2022 Business Predictions: Dr Edward Ziff, Chairman and Chief Executive of Town Centre Securities PLC

It’s that time of year, when Business Link Magazine invites the region’s business leaders to offer up their predictions for the year ahead.  It has become something of a tradition, given that we’ve been doing this now for over 30 years. Here we speak to Dr Edward Ziff, Chairman and Chief Executive of Town Centre Securities PLC, the property developer and car parking operator. One of my predictions last year was that we hoped that the general public would return to the high street to support local and national businesses and for us to see a return to normality as soon as possible. Whilst we are still a far cry away from ‘normal’, it is encouraging to see the high street opening with many of our hospitality tenants flourishing as customers crave an experience finally outside of their own homes.
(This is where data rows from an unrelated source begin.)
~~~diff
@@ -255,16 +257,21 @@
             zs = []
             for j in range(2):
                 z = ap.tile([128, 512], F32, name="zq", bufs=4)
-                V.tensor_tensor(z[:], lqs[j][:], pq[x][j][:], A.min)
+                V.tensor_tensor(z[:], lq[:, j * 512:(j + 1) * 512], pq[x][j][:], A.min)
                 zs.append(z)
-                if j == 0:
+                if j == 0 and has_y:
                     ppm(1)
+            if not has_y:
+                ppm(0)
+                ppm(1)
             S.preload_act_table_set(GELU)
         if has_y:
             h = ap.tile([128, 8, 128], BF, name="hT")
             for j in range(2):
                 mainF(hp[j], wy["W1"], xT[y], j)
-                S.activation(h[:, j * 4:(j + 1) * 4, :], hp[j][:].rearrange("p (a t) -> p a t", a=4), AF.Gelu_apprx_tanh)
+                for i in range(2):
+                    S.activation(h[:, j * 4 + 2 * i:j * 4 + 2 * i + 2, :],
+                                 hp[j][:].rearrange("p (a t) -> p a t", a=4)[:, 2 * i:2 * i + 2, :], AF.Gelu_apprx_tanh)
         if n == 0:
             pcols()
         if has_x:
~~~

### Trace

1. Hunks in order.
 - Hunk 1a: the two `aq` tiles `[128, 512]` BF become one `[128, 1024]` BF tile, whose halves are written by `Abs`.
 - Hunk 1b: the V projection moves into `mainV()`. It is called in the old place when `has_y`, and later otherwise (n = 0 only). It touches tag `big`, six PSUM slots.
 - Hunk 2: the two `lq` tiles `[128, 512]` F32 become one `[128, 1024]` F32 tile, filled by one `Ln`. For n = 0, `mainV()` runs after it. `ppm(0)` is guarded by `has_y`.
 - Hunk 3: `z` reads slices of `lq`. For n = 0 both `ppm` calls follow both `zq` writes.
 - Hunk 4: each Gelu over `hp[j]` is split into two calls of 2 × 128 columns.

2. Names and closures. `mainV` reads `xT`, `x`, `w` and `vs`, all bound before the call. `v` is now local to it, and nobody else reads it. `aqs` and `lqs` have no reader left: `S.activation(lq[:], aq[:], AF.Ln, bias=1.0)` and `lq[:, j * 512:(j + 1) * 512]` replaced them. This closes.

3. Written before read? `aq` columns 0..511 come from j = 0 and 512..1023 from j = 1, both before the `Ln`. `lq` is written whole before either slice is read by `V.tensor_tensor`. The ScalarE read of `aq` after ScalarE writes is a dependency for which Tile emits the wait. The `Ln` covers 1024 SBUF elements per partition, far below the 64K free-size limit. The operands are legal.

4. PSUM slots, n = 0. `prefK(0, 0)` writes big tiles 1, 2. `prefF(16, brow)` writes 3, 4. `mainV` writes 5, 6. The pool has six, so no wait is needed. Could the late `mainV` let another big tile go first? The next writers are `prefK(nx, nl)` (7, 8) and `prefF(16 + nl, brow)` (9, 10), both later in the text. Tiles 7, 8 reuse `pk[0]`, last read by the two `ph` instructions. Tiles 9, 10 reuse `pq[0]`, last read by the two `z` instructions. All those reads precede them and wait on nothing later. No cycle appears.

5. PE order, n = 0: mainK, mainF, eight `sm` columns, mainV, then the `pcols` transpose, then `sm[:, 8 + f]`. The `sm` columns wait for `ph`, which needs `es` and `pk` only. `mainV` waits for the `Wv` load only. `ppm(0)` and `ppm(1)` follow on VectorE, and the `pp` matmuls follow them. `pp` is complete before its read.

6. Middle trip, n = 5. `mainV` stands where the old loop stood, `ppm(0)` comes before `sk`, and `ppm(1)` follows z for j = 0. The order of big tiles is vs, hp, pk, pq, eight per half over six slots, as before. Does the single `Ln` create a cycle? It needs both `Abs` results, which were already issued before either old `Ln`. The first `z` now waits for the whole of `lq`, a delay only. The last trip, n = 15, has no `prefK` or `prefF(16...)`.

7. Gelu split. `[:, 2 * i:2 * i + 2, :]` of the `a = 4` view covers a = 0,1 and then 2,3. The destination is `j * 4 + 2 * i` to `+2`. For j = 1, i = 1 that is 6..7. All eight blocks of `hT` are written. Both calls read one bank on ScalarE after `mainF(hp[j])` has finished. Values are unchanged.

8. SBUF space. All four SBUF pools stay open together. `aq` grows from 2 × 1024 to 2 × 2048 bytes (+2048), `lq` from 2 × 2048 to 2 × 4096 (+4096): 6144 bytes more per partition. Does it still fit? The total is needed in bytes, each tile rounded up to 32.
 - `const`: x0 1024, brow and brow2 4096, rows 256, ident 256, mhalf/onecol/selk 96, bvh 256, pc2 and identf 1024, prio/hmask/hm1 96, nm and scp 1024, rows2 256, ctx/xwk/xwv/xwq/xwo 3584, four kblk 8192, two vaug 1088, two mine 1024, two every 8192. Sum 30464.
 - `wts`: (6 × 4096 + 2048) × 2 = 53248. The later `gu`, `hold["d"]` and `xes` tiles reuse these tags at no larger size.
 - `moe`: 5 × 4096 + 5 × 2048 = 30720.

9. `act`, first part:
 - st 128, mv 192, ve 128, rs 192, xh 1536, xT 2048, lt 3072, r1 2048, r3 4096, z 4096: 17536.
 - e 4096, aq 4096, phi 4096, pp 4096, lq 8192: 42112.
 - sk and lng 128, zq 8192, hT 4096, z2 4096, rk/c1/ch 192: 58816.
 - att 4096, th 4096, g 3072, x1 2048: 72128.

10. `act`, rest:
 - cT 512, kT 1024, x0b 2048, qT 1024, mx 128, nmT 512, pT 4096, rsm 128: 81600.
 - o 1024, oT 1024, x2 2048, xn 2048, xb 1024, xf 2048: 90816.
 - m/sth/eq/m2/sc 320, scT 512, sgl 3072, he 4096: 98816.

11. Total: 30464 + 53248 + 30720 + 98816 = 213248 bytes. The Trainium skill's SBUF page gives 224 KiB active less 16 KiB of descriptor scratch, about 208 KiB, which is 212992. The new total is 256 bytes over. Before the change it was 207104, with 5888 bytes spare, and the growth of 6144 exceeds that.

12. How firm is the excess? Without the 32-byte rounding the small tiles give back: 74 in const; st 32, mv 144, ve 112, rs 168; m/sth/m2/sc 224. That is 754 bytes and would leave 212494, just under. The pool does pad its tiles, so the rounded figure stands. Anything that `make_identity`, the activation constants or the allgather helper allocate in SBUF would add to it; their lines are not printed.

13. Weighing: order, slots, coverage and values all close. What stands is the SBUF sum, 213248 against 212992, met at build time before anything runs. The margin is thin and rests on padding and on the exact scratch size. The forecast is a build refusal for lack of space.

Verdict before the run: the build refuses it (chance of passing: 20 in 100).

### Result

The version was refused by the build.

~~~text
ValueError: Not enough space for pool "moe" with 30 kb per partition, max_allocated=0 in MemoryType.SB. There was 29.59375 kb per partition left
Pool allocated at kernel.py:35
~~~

With this in mind, the government, local authorities, local employers and large organisations all have a responsibility to encourage their staff to safely return to the office to fill our public transport, our shops, restaurants and coffee shops and encourage the collaboration and innovation that fuels our growth and builds our future. Town Centre Securities remain committed to our strategy and will continue to actively manage our assets, sell certain retail assets to maximise our available capital, invest in our development pipeline and acquire assets to improve our portfolio. COVID-19 of course remains the big risk as any further lockdowns would create further damage, and the need for the Government to communicate its plans clearly in advance is crucial. I am confident that our focus on the two growing and exciting cities of Leeds and Manchester, where we are helping to create a sense of place and purpose for living and working, will enable us to generate value for all our stakeholders as the world returns to normality. As we take further steps towards returning to normal life, I wish everyone the very best for 2022.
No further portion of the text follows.